The FBA sets out the criteria for approval of majority foreign ownership of a Schedule 2 or 3 business and the conditions that can be imposed in the event that a permit is granted.

The FBA, when compared with the old Alien Business Law of 1972 that it replaced, shows that there are many important manufacturing activities that are now de-restricted. These include the manufacture of alcoholic and non-alcoholic beverages, clothing, textiles, footwear, pharmaceuticals, glassware, cement and stationery.

The FBA has also partially de-restricted certain service businesses including construction, retailing, wholesaling and trading and distribution. In some of these cases, certain minimum investment requirements must be observed. However, most service businesses are still included under Schedule 3 of the FBA, and therefore it is necessary to apply for permission for majority foreign ownership of such a business (see above).

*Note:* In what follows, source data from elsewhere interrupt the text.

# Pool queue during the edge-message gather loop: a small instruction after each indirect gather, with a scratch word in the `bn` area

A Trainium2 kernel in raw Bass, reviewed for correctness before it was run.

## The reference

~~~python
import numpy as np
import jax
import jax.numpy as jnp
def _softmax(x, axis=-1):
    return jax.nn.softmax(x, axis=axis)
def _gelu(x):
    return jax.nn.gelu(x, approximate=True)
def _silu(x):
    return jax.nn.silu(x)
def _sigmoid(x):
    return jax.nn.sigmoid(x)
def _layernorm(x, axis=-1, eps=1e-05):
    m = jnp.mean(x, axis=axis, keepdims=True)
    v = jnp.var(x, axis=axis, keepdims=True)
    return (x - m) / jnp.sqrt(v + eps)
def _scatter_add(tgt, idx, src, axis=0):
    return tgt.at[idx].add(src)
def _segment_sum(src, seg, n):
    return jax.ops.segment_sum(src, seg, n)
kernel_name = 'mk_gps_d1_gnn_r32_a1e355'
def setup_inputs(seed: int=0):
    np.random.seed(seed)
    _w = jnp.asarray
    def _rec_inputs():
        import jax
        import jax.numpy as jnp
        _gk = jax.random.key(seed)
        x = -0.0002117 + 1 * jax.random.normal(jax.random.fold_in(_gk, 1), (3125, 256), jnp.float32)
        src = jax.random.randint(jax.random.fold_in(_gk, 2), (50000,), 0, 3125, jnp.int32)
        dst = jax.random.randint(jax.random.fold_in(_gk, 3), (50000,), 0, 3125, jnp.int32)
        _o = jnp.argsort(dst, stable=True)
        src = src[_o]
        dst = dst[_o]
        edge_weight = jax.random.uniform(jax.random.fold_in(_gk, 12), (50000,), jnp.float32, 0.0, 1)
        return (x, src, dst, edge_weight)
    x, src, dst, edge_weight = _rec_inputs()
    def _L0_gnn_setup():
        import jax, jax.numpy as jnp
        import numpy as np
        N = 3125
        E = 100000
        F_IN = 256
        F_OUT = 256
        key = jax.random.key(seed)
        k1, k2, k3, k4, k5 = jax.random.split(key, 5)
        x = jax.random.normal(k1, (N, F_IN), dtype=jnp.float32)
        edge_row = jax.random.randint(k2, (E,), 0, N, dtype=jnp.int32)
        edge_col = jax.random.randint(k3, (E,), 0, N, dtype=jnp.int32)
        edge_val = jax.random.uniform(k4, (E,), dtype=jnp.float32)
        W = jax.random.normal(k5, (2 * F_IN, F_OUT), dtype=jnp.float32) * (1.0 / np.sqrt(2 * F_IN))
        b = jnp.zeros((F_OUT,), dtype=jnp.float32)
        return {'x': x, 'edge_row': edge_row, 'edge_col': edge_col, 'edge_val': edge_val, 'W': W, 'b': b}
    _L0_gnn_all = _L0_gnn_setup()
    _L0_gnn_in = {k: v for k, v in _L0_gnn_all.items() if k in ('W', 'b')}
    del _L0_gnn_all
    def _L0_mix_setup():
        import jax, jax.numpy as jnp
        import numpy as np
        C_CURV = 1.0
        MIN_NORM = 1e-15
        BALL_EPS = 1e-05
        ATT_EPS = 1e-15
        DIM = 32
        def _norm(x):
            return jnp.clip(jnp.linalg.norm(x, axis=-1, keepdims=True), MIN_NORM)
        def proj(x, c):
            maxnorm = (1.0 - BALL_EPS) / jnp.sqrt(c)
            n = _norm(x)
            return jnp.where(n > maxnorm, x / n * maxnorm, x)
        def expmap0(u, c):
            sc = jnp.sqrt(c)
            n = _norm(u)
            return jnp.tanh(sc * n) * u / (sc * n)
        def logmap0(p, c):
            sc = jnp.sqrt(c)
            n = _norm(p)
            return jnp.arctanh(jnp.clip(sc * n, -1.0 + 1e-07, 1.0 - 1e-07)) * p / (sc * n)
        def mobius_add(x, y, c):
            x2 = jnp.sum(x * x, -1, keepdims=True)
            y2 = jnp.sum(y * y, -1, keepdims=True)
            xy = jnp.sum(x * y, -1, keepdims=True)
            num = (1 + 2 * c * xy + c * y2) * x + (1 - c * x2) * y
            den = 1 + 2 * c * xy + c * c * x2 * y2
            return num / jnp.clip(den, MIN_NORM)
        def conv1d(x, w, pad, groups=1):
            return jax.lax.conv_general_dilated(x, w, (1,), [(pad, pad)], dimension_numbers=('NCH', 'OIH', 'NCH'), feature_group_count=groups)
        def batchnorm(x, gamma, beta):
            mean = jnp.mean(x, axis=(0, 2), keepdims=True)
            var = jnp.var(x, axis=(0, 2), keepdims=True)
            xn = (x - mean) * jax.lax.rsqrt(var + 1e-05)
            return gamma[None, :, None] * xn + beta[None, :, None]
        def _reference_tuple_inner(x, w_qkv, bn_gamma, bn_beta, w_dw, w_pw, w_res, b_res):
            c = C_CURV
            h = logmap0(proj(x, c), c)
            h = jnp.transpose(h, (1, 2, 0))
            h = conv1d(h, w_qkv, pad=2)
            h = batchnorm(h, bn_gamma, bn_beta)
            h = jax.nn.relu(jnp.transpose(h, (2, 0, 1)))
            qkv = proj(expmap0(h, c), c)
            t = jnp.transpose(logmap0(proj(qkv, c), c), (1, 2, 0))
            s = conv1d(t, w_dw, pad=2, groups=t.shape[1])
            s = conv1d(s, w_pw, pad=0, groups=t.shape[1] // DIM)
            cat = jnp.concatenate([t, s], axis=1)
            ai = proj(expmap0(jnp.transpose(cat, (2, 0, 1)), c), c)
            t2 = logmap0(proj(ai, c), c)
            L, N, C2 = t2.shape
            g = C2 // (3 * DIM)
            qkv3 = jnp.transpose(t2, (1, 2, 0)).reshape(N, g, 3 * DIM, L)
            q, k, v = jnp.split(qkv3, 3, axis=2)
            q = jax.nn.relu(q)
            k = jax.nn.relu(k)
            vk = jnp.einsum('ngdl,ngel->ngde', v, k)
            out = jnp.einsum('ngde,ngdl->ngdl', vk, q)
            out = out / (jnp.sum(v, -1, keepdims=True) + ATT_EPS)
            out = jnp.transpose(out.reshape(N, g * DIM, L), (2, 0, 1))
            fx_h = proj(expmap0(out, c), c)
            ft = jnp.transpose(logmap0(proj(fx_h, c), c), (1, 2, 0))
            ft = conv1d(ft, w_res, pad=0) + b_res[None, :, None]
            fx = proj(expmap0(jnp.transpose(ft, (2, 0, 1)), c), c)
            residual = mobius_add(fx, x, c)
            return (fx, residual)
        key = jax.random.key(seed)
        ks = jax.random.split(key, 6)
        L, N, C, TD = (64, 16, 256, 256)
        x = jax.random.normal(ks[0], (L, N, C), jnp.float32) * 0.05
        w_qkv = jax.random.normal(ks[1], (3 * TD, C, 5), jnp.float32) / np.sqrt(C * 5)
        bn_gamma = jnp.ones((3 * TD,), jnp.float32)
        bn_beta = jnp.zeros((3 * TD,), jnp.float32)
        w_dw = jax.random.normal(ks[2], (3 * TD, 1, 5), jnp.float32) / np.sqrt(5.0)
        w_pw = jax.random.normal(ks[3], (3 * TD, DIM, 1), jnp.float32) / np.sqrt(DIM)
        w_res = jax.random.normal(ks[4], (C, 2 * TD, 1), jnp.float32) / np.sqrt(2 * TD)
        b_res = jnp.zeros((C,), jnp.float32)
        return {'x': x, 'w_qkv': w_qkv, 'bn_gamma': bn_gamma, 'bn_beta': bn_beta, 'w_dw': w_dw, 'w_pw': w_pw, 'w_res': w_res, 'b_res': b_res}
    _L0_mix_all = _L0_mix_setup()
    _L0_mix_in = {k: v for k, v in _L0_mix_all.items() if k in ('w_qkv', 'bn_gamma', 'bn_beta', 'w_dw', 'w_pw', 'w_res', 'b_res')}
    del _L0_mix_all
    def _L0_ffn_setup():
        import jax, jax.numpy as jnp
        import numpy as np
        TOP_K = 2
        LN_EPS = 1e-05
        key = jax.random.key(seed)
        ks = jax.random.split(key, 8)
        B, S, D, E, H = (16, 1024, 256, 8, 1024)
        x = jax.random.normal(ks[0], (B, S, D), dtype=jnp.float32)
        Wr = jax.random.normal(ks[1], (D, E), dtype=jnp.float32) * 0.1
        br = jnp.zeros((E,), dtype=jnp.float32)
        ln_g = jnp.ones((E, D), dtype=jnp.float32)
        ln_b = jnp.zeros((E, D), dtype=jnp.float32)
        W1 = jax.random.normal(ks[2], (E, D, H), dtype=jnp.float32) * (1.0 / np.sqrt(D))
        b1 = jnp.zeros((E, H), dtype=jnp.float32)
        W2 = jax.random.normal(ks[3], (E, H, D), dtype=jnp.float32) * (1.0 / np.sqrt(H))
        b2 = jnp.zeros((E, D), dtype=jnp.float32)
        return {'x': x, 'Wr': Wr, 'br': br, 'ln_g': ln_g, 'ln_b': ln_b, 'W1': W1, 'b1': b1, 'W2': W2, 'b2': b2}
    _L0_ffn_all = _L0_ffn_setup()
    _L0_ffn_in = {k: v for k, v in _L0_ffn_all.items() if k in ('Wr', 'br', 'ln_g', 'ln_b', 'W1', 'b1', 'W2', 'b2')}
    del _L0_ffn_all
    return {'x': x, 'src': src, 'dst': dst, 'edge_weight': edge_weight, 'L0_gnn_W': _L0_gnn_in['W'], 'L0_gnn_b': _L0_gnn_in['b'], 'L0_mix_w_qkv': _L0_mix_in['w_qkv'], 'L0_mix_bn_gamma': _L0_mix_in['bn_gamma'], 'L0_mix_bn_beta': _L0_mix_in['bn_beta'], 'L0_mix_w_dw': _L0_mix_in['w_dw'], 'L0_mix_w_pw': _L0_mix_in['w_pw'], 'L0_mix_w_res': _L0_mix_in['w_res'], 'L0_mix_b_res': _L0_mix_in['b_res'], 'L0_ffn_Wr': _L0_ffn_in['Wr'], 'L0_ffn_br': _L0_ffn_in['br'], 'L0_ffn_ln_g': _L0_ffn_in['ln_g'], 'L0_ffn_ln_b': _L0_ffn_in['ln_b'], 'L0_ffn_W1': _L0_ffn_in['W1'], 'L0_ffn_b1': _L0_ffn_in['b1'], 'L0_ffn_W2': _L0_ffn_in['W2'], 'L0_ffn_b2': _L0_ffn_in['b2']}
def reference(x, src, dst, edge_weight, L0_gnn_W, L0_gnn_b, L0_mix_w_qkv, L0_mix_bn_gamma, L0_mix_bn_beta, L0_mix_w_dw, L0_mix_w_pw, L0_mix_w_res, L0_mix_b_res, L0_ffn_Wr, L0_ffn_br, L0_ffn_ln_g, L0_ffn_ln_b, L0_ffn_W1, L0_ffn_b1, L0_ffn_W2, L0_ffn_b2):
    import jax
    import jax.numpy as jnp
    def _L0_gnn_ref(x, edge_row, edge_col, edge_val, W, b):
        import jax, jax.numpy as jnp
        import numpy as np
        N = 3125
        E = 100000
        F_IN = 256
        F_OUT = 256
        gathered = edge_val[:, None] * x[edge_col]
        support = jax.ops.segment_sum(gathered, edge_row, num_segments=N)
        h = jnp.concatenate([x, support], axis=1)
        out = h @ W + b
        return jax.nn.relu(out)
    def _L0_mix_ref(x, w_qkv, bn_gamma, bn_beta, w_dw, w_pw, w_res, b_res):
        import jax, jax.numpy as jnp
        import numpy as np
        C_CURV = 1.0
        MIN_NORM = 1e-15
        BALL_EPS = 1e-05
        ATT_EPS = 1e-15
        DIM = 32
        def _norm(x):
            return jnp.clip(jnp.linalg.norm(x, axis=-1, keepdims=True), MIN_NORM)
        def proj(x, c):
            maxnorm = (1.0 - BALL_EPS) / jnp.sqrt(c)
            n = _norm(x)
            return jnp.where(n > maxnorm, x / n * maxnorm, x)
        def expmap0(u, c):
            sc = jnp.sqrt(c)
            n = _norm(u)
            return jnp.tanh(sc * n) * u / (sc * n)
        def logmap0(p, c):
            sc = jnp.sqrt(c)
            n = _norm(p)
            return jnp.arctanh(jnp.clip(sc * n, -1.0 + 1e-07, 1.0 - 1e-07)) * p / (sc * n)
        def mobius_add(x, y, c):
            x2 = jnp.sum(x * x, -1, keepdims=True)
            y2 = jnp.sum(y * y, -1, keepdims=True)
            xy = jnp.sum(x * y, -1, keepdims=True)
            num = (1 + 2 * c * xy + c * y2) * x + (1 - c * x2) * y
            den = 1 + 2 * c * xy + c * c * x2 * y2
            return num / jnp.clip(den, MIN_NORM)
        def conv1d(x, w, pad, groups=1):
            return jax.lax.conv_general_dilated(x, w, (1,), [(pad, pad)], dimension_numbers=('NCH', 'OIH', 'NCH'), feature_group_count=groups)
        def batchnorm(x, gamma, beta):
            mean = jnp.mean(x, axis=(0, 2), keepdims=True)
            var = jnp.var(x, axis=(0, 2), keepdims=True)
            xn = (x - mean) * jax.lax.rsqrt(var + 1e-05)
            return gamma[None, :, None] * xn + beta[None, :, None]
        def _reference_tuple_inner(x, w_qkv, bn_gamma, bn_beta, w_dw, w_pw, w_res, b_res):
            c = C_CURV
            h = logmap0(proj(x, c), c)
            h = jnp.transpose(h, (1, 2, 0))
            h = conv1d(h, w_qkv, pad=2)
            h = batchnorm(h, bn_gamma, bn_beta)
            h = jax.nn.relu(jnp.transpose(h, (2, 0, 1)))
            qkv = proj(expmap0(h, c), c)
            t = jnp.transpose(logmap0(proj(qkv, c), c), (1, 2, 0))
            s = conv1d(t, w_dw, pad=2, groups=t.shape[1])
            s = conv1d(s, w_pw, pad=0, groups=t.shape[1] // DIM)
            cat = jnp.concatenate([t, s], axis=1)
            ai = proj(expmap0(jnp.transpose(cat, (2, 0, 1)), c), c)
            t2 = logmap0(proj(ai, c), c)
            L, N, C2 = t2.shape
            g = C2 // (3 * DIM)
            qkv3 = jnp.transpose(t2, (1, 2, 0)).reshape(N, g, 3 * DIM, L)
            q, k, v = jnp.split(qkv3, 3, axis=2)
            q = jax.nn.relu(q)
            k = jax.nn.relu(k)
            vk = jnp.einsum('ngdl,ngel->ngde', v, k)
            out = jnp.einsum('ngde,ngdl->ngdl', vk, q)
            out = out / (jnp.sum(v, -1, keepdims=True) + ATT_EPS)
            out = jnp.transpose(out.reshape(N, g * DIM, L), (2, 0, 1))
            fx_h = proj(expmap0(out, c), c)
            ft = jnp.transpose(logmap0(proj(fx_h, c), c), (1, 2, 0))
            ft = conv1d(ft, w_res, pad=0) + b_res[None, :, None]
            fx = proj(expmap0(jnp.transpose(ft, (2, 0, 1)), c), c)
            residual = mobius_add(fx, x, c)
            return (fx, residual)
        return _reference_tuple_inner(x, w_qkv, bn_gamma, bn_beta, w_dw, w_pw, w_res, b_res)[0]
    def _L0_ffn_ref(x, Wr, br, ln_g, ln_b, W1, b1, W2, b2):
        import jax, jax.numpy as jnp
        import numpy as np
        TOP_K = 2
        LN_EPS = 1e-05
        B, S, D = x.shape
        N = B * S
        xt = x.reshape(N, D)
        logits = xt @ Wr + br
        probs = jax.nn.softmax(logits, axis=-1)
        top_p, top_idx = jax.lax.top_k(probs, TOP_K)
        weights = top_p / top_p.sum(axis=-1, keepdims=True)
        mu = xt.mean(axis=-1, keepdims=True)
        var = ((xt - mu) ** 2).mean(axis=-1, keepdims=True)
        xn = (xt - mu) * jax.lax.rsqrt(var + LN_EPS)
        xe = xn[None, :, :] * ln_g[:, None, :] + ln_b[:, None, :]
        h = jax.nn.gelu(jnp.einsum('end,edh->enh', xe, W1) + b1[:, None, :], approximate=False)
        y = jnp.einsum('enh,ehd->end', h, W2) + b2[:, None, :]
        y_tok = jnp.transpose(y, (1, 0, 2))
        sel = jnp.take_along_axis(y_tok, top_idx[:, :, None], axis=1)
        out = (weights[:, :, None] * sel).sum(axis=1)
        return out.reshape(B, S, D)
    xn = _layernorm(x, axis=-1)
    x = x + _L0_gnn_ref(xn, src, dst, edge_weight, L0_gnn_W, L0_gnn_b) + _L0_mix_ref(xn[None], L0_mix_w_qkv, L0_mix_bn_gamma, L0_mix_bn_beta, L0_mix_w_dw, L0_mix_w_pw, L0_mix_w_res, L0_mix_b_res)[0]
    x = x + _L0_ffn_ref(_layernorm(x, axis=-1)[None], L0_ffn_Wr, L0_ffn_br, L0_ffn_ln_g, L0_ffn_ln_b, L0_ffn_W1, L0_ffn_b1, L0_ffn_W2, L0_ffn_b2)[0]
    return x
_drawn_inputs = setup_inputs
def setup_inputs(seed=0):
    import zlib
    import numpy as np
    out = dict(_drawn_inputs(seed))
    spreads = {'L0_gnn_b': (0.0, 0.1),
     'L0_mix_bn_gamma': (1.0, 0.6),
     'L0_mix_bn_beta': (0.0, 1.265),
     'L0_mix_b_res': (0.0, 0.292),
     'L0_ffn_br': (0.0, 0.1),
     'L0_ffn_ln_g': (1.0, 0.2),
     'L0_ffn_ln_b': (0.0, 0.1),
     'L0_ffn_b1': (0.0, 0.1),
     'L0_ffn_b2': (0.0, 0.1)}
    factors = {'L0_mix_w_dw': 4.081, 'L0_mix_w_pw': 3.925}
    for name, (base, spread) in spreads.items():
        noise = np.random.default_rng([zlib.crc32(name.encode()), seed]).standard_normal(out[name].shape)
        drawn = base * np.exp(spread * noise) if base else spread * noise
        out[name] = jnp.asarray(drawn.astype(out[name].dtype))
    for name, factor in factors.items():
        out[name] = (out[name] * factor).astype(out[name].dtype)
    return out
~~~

Foreign investors should also investigate the possibility of obtaining majority foreign ownership by forming a company under the provisions of the US-Thailand Treaty of Amity, or by an application to the Board of Investment for promotional privileges (see below).

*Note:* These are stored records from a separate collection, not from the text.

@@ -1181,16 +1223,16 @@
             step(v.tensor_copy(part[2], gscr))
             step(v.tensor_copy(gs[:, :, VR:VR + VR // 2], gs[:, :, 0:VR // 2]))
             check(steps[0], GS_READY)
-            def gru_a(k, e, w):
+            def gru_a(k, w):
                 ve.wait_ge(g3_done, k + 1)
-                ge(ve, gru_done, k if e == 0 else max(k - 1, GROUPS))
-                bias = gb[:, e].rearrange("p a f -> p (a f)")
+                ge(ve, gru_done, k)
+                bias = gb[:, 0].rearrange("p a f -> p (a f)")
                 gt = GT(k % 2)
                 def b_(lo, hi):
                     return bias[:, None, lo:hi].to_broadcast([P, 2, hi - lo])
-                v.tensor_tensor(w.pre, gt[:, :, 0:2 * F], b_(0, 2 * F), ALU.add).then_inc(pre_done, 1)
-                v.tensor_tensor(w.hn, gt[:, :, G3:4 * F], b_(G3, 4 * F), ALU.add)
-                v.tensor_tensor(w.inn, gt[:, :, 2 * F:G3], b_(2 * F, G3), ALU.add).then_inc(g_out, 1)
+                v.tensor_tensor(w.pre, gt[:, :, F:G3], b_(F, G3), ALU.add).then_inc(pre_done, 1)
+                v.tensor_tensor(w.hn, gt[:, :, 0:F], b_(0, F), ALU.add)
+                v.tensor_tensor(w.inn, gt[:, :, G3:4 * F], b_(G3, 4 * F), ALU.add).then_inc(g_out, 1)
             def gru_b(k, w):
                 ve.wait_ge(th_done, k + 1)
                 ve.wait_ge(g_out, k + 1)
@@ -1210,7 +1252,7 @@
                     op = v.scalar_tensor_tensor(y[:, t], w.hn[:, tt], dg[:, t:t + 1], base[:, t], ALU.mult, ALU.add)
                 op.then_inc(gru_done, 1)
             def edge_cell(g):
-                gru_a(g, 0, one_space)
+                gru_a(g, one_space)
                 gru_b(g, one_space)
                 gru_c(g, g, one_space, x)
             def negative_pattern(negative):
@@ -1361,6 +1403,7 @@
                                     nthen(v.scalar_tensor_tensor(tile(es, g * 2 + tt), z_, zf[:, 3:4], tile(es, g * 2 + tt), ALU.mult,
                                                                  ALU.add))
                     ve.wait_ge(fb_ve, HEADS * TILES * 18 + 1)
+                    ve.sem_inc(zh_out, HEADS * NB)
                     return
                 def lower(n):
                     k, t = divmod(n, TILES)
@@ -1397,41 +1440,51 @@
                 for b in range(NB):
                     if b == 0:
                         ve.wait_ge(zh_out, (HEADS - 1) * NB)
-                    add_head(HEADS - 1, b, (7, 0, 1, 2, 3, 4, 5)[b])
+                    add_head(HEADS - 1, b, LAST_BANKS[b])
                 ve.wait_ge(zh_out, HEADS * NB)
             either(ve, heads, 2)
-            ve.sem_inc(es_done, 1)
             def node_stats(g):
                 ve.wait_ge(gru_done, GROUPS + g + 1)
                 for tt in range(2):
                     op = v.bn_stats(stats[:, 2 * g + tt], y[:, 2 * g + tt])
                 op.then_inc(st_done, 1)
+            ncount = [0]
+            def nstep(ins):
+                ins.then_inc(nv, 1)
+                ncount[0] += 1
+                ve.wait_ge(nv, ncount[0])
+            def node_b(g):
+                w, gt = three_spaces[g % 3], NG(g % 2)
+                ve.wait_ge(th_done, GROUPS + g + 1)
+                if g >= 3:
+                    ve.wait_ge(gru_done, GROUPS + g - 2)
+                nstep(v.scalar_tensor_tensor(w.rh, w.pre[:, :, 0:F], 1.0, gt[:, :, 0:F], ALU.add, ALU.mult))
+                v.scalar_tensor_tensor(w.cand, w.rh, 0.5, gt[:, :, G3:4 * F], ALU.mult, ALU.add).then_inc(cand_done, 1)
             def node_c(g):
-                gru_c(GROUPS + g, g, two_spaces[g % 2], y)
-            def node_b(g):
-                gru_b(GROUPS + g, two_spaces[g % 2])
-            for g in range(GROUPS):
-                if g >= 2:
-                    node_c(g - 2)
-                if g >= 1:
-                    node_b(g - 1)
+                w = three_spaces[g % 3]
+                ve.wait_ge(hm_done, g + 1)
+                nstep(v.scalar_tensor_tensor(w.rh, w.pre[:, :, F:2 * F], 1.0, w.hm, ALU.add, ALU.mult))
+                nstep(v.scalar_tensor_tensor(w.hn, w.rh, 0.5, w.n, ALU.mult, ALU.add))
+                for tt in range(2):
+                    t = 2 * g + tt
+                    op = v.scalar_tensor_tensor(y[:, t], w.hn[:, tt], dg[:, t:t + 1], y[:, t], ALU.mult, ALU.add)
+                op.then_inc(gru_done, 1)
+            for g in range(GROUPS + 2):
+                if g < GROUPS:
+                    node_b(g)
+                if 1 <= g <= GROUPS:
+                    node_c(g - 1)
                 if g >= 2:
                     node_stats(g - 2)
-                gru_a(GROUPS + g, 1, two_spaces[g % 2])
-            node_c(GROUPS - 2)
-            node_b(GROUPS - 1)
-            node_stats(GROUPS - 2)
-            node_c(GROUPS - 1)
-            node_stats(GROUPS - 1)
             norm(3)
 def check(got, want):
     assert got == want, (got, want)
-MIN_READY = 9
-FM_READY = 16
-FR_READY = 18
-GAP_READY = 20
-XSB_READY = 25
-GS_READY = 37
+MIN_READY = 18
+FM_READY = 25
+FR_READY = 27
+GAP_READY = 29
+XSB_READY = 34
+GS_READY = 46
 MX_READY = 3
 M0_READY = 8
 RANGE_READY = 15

    USA - Thailand Treaty of Amity and Economic Relations

Citizens and corporations of the United States of America havei preferential rights with regard to the ownership of Thai companies, under this special treaty signed between Thailand and the USA in 1968. Such rights are on the basis of reciprocity. Since the USA permits Thais to have majority ownership of US corporations, Thailand, in general, permits citizens and corporations of the USA to have majority ownership of a Thai company. There are exceptions to this general rule. In the areas of communications, transport, fiduciary functions, banking involving depositary functions, the exploitation of land or natural resources, domestic trade in indigenous agricultural products and the practice of a profession, each country may still apply restrictions. The Treaty does not confer any preferential rights with regard to land ownership. It is to be noted firstly, that these preferential rights do not apply to the nationals of any other country. Secondly, the granting of such preferential rights to the citizens of one country places Thailand in breach of its obligations as a signatory to the World Trade Agreement. In the long term, it may be that such preferential rights will have to be extended to the nationals of all other countries, or abolished.

    Special Restrictions

Special restrictions apply to the percentage of foreign ownership permitted in particular businesses. These include banking, finance companies, securities companies, insurance companies and international airline and shipping lines

    Investment Promotion

The Board of Investment ("BOI") was established in 1960. Its current powers are set out under the Investment Promotion Act 1978. The BOI has power, exercised on a case by case basis, to grant fiscal and other promotional incentives to Thai registered companies. The incentives granted can include the following rights: majority foreign ownership; ownership of land and buildings; exemption from import duty on imported raw materials and machinery used in the promoted business; and exemption from corporate income tax for up to eight years. The rights can be granted subject to conditions, for example, that the company must have minimum paid up capital of a specified amount, or that Thais must continue to have a specified minimum shareholding in the company.

The Industrial Estates Authority of Thailand ("IEAT") was set up in 1972. It owns or manages purpose built industrial estates in Thailand. It has powers to grant promotional privileges which are similar to the privileges which can granted by the BOI (see above), except that it does not have power to grant a right of majority foreign ownership of a company.